EVENT CANCELLED Richard R. Brettell | Gauguin’s Search for His Father: Delacroix as Gauguin’s Most Important Source

This event has been cancelled due to the speaker’s illness and will not be rescheduled. We deeply regret any inconvenience.

Paul Gauguin was only 1 when his father died and 15 when Eugène Delacroix died—and, in many ways, the future artist grew up without a father, artistic or actual. Like Paul Cezanne, he tried to place Camille Pissarro in both roles. But, as Gauguin aged in Tahiti and the Marquesas, Delacroix began to assume that role in his work. This talk will examine the myriad ways in which Gauguin channeled Delacroix—both his life and his work—to create a modernism with deep psychological and artistic roots.

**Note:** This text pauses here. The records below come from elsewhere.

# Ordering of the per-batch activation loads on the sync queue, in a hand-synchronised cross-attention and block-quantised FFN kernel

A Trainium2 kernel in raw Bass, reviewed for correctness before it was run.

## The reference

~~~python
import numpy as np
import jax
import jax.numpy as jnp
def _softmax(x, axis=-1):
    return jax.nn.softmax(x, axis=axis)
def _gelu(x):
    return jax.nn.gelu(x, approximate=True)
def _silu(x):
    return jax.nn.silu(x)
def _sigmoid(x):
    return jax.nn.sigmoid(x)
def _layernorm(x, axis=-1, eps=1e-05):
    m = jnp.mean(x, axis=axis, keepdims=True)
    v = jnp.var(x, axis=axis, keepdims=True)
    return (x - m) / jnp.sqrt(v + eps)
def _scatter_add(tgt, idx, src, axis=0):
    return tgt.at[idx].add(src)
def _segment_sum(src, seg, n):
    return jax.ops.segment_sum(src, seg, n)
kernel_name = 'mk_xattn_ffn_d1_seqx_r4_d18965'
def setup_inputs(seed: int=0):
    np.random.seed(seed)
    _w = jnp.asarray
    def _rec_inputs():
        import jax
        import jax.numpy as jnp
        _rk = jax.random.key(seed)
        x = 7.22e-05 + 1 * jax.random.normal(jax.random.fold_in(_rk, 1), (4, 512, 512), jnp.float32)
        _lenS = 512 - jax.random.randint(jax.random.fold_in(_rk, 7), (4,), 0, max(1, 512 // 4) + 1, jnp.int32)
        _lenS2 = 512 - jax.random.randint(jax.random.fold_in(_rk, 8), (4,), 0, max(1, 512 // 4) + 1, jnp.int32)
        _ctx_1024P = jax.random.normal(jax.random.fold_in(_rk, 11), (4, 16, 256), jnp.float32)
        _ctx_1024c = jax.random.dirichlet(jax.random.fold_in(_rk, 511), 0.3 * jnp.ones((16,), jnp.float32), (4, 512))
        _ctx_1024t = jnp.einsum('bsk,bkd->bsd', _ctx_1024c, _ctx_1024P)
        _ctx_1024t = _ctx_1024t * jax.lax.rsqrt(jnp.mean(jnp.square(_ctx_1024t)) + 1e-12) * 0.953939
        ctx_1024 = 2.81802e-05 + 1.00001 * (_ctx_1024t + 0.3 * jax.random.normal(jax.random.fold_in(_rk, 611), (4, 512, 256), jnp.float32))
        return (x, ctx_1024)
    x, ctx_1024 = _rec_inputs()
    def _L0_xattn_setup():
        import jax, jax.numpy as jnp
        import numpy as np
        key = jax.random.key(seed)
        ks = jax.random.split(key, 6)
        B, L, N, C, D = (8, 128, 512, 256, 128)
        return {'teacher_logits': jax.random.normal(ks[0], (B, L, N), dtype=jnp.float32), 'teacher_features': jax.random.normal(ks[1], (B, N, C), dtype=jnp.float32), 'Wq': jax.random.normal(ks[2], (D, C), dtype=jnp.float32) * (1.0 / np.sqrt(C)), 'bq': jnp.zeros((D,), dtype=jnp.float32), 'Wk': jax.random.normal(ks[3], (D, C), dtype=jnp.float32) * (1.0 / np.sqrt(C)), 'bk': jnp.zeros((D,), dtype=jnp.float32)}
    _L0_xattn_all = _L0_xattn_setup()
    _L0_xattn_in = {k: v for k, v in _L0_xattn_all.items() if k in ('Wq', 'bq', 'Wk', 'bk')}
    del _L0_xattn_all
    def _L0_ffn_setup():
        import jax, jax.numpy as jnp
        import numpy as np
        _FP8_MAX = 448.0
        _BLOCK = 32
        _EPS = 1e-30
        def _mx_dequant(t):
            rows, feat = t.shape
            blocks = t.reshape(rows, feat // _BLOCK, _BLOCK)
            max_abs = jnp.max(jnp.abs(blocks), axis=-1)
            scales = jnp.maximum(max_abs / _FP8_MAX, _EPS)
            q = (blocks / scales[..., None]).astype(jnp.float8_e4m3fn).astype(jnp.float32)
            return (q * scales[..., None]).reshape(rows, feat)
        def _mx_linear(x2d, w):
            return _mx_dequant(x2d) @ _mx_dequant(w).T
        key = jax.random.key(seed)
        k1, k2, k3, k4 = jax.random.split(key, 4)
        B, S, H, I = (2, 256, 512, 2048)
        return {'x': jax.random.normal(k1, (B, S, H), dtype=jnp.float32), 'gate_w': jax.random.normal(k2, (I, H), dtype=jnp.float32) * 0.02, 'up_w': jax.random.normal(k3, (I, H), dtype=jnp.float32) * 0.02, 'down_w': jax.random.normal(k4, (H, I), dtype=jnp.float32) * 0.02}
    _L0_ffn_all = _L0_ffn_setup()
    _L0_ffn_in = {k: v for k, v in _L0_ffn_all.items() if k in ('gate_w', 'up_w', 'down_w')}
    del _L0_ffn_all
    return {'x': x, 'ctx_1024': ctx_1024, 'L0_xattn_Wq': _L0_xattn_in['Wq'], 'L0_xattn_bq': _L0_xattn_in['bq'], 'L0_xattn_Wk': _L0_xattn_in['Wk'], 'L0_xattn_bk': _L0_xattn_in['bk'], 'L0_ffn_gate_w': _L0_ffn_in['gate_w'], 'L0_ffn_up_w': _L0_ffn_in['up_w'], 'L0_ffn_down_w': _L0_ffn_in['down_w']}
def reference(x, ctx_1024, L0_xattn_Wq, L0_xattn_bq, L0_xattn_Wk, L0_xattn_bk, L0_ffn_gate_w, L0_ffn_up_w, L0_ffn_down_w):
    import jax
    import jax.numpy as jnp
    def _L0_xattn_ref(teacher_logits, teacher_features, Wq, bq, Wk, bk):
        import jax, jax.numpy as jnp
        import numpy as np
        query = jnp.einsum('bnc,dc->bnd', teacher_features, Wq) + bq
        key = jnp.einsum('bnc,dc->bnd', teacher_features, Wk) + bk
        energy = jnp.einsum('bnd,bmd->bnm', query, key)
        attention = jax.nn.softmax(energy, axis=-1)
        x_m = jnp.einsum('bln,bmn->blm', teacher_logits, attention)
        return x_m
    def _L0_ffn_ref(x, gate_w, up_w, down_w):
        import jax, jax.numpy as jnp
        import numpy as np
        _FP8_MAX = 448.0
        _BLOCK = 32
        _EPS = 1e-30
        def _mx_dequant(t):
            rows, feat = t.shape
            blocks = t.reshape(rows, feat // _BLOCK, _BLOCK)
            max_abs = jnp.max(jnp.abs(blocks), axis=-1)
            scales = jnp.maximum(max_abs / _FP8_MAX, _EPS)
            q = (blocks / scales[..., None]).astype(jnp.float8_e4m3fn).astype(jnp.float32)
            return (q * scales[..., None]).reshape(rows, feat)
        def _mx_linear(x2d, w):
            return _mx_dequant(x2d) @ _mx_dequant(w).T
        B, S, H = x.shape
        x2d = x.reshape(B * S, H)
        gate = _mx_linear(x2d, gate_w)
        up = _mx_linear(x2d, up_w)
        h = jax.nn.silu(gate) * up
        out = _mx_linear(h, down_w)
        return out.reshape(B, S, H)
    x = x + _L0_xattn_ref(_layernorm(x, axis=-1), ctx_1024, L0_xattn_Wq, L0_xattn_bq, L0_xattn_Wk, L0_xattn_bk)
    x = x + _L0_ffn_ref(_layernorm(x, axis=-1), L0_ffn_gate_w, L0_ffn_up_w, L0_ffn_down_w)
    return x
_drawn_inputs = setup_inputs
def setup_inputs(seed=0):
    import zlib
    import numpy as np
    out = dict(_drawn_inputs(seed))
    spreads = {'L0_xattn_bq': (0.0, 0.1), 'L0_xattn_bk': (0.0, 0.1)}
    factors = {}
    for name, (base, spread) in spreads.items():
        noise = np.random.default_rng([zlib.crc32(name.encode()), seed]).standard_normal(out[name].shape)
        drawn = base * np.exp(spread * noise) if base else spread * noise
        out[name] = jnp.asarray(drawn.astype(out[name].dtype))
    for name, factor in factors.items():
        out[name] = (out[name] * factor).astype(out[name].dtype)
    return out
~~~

Richard R. Brettell, Ph.D., is founding director of The Edith O’Donnell Institute of Art History, and the Margaret McDermott Distinguished Chair and co-Director, CISM (Center for the Interdisciplinary Study of Museums), at the University of Texas at Dallas.

The Agnes Lynch Anderson and Roger Anderson Lecture

$10; $5 MIA members, free to Paintings Affinity Group members. To register, call (612) 870-6323 or reserve online.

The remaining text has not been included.